**** Information

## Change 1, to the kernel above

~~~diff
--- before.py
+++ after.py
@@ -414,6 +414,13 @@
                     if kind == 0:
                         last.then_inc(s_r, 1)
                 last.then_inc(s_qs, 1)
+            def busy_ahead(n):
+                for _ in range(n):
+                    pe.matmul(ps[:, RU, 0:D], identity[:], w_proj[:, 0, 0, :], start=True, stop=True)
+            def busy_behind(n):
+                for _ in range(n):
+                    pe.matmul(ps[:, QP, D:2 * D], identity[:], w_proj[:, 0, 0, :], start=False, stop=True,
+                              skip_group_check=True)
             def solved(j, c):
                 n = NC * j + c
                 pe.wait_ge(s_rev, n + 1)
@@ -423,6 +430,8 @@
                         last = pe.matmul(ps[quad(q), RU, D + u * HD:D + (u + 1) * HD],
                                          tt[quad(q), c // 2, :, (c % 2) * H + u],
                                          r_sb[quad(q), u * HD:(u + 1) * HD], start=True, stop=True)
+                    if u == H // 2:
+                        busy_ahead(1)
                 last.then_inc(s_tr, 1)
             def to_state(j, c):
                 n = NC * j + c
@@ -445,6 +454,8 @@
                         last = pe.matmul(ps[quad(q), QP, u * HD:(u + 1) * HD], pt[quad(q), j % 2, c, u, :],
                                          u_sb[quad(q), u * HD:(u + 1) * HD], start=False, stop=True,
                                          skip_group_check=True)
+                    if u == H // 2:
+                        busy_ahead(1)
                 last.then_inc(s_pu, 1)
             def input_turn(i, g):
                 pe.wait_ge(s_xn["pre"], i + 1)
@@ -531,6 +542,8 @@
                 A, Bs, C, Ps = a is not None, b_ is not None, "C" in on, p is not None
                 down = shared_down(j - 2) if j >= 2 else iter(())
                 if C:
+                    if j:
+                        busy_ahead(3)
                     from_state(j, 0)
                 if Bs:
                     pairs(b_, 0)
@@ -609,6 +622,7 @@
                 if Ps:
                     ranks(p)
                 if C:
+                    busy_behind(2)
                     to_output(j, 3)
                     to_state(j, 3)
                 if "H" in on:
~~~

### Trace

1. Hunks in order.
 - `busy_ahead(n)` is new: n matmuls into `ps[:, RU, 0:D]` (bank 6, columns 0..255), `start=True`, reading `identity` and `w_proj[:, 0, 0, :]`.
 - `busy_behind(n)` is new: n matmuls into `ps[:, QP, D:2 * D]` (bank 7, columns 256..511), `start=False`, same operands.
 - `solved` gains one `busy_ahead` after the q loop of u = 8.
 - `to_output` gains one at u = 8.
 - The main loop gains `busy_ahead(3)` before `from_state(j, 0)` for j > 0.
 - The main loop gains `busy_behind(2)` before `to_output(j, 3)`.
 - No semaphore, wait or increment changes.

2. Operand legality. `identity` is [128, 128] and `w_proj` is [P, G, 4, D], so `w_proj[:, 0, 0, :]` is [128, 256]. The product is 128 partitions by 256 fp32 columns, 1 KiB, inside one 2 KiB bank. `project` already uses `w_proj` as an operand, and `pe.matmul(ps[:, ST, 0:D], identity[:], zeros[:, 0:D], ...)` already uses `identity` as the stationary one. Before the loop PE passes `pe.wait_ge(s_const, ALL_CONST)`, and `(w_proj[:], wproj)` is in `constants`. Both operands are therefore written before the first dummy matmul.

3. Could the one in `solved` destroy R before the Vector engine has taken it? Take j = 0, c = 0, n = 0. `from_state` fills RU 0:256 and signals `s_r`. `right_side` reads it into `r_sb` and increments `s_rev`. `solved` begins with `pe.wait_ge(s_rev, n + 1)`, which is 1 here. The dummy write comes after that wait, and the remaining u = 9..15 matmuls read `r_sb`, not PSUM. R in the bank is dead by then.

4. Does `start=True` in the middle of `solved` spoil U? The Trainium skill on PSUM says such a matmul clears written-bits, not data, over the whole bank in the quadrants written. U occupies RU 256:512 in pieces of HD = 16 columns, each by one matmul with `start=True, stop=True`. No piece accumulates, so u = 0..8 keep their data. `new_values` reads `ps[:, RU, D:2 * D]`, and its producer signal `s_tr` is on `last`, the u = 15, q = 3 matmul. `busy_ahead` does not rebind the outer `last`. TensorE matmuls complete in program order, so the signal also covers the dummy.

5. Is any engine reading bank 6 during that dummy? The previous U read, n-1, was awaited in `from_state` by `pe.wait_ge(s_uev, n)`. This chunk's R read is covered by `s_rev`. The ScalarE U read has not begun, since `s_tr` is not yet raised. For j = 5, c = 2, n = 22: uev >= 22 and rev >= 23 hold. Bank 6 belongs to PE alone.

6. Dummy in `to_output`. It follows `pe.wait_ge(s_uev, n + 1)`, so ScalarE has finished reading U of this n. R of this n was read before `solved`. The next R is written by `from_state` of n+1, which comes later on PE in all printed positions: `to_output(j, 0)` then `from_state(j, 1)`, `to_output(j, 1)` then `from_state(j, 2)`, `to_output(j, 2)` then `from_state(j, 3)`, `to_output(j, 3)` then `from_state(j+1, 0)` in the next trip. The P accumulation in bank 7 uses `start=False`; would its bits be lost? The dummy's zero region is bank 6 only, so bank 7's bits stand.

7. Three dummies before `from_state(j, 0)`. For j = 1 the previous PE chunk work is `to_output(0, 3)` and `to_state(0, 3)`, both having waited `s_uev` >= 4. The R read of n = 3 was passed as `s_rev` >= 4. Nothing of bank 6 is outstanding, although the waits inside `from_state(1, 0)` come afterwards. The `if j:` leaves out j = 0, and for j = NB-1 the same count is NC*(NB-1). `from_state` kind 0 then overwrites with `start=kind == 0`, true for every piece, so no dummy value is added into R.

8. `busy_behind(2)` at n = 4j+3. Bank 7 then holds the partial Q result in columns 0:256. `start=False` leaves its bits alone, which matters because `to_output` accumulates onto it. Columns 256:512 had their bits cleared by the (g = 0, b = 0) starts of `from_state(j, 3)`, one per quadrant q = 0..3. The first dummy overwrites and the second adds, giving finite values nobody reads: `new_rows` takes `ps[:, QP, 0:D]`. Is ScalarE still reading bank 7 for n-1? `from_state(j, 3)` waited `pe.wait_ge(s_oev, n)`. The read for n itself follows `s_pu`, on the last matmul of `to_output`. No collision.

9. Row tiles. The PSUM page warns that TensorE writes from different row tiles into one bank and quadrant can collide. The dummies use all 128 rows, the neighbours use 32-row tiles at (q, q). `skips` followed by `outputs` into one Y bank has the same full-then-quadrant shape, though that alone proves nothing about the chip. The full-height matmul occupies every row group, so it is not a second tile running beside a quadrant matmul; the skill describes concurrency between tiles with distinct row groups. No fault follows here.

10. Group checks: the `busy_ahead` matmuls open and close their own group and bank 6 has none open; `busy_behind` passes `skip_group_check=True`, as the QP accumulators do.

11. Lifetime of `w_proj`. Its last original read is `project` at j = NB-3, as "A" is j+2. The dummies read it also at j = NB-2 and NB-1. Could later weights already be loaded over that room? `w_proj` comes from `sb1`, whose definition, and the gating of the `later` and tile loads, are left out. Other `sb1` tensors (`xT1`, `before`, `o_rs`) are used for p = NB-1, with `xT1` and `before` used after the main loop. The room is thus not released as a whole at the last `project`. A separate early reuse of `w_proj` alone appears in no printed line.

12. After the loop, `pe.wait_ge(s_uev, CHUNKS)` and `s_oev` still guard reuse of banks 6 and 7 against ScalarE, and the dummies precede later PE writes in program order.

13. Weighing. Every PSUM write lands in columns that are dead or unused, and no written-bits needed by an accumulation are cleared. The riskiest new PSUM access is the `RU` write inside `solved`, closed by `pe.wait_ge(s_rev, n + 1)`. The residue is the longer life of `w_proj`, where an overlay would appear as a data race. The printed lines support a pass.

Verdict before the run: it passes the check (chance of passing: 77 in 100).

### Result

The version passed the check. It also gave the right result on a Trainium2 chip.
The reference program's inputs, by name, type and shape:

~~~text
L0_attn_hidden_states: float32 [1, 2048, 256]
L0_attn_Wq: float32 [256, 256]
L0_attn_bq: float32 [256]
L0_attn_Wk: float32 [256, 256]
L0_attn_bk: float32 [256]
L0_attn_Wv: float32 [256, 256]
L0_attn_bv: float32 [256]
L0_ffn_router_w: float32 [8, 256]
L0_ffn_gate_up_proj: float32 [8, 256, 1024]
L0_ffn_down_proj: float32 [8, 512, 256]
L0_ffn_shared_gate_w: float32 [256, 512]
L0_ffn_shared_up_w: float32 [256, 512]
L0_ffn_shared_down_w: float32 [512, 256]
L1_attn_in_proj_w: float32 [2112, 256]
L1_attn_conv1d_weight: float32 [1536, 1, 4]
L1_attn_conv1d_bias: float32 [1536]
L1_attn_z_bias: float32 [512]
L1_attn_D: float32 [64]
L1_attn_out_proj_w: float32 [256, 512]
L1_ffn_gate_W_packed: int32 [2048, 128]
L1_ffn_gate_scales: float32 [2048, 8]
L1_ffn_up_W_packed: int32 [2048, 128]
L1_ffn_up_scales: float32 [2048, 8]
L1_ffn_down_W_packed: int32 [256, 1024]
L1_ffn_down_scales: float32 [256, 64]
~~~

********

# Problem requirements:
Reproduce only this range: the first line of the data above through the line with "last = pe.matmul(ps[quad(q), RU, D", both included, exactly as written.

# Reply:
## Change 1, to the kernel above

~~~diff
--- before.py
+++ after.py
@@ -414,6 +414,13 @@
                     if kind == 0:
                         last.then_inc(s_r, 1)
                 last.then_inc(s_qs, 1)
+            def busy_ahead(n):
+                for _ in range(n):
+                    pe.matmul(ps[:, RU, 0:D], identity[:], w_proj[:, 0, 0, :], start=True, stop=True)
+            def busy_behind(n):
+                for _ in range(n):
+                    pe.matmul(ps[:, QP, D:2 * D], identity[:], w_proj[:, 0, 0, :], start=False, stop=True,
+                              skip_group_check=True)
             def solved(j, c):
                 n = NC * j + c
                 pe.wait_ge(s_rev, n + 1)
@@ -423,6 +430,8 @@
                         last = pe.matmul(ps[quad(q), RU, D + u * HD:D + (u + 1) * HD],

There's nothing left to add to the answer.